At the end of the day, the majority of people now want a choice of more than just 2 old parties, and AV gives them the chance to at least show who their first preferences are, if nothing else. No more negative campaigning and leaflets saying 'don't vote for your first choice because it might let in your most hated choice'. This adds nothing to our political debate. David Cameron used examples of BNP or Monster Raving Loony voters being able to influence the result with their further preferences, but imagine being a Tory in Margaret Hodge's constituency and having to give your first and ONLY preference to Labour because you want to stop the BNP. AV gets rid of this nonsense. Basically everybody gets a chance for their vote to be counted and for their ONE vote to have an influence on the result rather than just being wasted and ignored under FPTP.

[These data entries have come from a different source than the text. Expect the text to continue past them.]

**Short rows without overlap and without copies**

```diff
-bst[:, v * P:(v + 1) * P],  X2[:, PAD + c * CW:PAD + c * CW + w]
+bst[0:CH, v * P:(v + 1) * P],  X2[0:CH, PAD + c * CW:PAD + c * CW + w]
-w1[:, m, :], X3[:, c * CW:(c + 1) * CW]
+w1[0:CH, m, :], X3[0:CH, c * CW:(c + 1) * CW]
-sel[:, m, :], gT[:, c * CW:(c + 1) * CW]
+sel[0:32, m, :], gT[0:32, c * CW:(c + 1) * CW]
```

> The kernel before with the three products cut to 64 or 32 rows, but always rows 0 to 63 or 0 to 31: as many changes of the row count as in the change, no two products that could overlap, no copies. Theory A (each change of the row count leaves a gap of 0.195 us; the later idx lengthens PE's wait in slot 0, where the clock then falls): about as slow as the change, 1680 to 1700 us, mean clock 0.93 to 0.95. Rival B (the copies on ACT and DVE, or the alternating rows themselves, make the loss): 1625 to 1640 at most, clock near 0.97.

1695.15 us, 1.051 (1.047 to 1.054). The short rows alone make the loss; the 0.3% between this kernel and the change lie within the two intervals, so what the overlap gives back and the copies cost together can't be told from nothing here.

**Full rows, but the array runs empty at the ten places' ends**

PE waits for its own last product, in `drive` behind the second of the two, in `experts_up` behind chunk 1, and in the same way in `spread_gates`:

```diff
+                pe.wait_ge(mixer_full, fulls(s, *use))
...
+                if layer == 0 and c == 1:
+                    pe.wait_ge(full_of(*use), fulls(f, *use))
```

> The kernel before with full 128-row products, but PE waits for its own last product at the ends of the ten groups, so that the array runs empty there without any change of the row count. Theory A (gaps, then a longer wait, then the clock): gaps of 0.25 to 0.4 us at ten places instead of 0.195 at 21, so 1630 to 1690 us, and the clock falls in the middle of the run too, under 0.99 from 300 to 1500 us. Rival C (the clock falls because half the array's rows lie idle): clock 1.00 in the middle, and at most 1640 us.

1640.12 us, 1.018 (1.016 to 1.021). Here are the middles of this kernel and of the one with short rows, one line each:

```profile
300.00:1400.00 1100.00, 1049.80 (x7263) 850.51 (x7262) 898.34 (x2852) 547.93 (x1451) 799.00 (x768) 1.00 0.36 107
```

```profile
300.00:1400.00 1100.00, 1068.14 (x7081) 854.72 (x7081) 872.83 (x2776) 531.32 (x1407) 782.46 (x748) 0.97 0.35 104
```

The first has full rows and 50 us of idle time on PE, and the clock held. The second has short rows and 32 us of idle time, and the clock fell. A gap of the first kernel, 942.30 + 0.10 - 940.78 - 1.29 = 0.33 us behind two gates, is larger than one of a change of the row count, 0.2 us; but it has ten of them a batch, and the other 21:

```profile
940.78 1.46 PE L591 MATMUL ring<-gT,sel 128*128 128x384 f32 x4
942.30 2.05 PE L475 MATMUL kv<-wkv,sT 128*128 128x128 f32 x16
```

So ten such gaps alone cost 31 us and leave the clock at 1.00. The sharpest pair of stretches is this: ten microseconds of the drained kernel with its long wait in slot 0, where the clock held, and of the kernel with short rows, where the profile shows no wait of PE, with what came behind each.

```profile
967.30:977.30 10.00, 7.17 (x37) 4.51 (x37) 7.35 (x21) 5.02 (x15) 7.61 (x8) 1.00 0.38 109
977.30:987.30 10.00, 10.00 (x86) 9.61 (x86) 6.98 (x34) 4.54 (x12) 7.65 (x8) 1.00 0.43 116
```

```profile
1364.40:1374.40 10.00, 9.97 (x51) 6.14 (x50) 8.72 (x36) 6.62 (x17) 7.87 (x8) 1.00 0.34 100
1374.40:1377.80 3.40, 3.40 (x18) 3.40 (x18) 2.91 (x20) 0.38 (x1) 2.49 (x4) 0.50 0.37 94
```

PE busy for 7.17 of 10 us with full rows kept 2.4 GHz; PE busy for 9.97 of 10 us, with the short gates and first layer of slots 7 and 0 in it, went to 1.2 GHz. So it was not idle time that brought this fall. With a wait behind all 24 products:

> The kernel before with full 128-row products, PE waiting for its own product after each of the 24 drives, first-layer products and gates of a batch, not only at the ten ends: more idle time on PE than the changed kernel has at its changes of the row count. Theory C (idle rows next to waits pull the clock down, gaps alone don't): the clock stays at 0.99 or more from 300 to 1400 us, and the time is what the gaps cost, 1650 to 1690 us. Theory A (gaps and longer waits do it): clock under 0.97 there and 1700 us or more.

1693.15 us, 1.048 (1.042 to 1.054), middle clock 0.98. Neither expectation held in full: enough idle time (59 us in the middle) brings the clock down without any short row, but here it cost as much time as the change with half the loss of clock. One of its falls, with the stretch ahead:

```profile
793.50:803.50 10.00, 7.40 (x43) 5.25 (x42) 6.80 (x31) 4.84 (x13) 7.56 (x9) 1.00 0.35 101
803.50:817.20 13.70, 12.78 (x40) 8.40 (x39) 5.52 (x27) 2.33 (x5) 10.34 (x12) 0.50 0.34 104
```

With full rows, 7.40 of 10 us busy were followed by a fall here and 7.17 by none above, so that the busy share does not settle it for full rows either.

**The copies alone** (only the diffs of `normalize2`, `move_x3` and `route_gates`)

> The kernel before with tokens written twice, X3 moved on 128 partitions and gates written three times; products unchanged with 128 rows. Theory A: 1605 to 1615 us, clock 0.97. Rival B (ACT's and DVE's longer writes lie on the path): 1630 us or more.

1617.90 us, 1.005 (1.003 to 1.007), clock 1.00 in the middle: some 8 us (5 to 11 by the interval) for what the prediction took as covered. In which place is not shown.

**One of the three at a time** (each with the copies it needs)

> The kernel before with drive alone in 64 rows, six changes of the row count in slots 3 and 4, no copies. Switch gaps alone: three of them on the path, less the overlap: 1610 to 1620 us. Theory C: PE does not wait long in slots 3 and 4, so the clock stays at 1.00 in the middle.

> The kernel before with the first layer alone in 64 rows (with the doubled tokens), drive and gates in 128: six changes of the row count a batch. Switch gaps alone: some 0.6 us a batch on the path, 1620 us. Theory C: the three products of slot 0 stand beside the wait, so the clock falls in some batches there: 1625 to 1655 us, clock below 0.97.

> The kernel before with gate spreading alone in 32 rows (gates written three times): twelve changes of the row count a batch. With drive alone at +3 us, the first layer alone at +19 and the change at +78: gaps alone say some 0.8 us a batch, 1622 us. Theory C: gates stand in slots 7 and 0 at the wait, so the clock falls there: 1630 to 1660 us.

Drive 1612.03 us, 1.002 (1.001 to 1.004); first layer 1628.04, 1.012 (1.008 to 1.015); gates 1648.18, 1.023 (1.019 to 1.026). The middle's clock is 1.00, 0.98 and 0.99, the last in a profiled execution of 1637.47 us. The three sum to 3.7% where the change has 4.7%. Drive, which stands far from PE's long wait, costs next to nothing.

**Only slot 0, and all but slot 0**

David Cameron mentions 1997 and possibly 1983 as examples where big majorities might have been bigger under AV, but doesn't mention that EVERY other election probably would have given a more proportional result!

In short, every negative argument the No Campaign have come up with can be countered easily.

With the polls neck and neck if you ask the question actually on the ballot paper or the Noes 10% or 20% ahead if you believe their polls published regularly in the rightwing press which start with a leading question that slags AV off (see they can't even be honest about their polling), then not enough people are hearing the real debate about which system is more democratic.

If people do get to hear the arguments I have no doubt the YES campaign would win easily. It is time to get out there and argue our case, otherwise this chance at change I have waited all my life for will be lost until the next generation.

Win AV and the next logical step is to change local elections, with each ward electing 2-3 councillors, AV is impossible it would have to be the more proportional STV.

Win STV for local government and....Now you can see how AV will bring us step by step closer to a much more proportional and representative parliament, and all the extra benefits that brings to long term planning and equality (See Scandanavia, Germany etc.)